The prediction accuracy of the LAI model constructed in this study was lower than previous studies (R2 <0.74, RPD <1.65), which is mainly due to the fact that the spectral data are easily influenced by the soil background, environmental factors and winter wheat varieties, especially in field farmland. These factors inevitably increased the heterogeneity of the sample data and produced a negative effect on model performance. However, considering the models of LAI developed under different irrigated situations were constructed and the validation models obtained medium prediction accuracy, the LAI estimation model constructed in our study still had certain applicability in practice. Moreover, we reduced the spectral range from nearly 1000 to 10 using SPA algorithm to realize the data reduction, and then we combined the MLR method to construct the LAI linear model based on the selected spectral bands determined with the PLSR analysis and correlation analysis. These procedures including the determination of important wavelengths and construction of monitoring model, and the application of multivariate statistical method in spectroscopy field would provides a theoretical reference and practical exploration for spectral variables selection and model construction.

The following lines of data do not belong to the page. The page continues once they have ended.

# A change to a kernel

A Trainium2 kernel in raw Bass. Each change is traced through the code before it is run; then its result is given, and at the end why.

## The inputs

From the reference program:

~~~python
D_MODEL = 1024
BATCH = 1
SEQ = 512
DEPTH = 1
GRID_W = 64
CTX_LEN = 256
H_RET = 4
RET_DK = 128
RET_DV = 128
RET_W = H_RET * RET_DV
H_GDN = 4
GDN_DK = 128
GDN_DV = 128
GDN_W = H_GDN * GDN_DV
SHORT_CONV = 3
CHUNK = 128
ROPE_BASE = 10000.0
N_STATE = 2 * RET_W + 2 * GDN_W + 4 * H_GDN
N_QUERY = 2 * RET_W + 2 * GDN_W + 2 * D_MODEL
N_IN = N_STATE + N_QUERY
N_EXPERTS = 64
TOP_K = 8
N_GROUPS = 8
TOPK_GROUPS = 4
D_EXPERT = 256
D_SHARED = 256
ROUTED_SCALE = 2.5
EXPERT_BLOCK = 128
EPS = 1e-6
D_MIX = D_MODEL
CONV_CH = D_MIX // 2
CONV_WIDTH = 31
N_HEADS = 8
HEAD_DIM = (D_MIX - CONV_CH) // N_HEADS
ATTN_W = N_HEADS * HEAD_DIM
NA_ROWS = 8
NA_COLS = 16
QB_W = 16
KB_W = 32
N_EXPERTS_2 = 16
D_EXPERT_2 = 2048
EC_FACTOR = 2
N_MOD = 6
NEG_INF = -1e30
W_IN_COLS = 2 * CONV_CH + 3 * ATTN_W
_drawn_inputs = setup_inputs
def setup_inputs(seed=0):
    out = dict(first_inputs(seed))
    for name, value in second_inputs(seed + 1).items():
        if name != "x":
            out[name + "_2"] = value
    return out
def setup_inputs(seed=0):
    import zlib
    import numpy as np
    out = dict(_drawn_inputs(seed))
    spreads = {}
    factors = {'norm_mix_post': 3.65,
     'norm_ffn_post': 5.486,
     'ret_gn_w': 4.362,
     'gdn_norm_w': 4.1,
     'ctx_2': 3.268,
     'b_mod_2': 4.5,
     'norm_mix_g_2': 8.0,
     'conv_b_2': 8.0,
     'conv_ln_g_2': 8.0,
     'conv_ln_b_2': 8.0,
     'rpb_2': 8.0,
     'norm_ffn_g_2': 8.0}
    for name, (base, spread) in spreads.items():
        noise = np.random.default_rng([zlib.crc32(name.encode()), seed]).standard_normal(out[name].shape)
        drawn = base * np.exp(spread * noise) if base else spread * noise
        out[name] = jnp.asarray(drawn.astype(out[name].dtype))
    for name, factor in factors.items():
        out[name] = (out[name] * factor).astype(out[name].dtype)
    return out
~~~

Although this study made an good achievement in monitoring the LAI of winter wheat in rainfed and irrigated land, the classification of rainfed and irrigated land needs further subdivision, the sampling period needs to be more complete, the range and quantity of sampling points should be expanded, and the variable selection and model construction method should be further explored in order to realize the spectrum monitoring of winter wheat growth in rainfed and irrigated fields.
Conclusion
In this study, we considered the winter wheat in rainfed and irrigated fields in Wenxi county as the research object, to analyze the differences of spectral response under rainfed and irrigation farmland conditions. The results indicated that monitoring the LAI research of winter wheat in rainfed and irrigated farmland was necessary and significant by using the spectroscopy technology. The dimension reduction of spectral data was analyzed by using SPA method and the important spectral bands of LAI of winter wheat in rainfed field and irrigated field were determined as 404, 407, 413, 417, 450, 677, 715, 735, 816, 1127 nm and 404, 406, 432, 501, 540, 679, 727, 779, 1120, 1290 nm for irrigated field and rainfed fields, respectively. The predictive models of LAI constructed with SPA-MLR were obtained (rainfed field: R2 = 0.736, RMSE = 1.169, RPD = 1.6245; irrigated field: R2 = 0.716, RMSE = 1.059, RPD = 1.538). These procedures including the determination of important wavelengths and construction of monitoring model, and the application of multivariate statistical method in spectroscopy field would provide a theoretical reference and practical exploration for spectral variables selection and model construction.
Acknowledgments
We appreciate Academic Editors (Dr. Aimin Zhang and Samantha Russell) and Prof. Rutian Bi and the other anonymous reviewer for their constructive comments to improve our manuscript quality. We thank Dr. Ram K Manthari for his thoroughly copyedited to our manuscript for language usage, spelling, and grammar.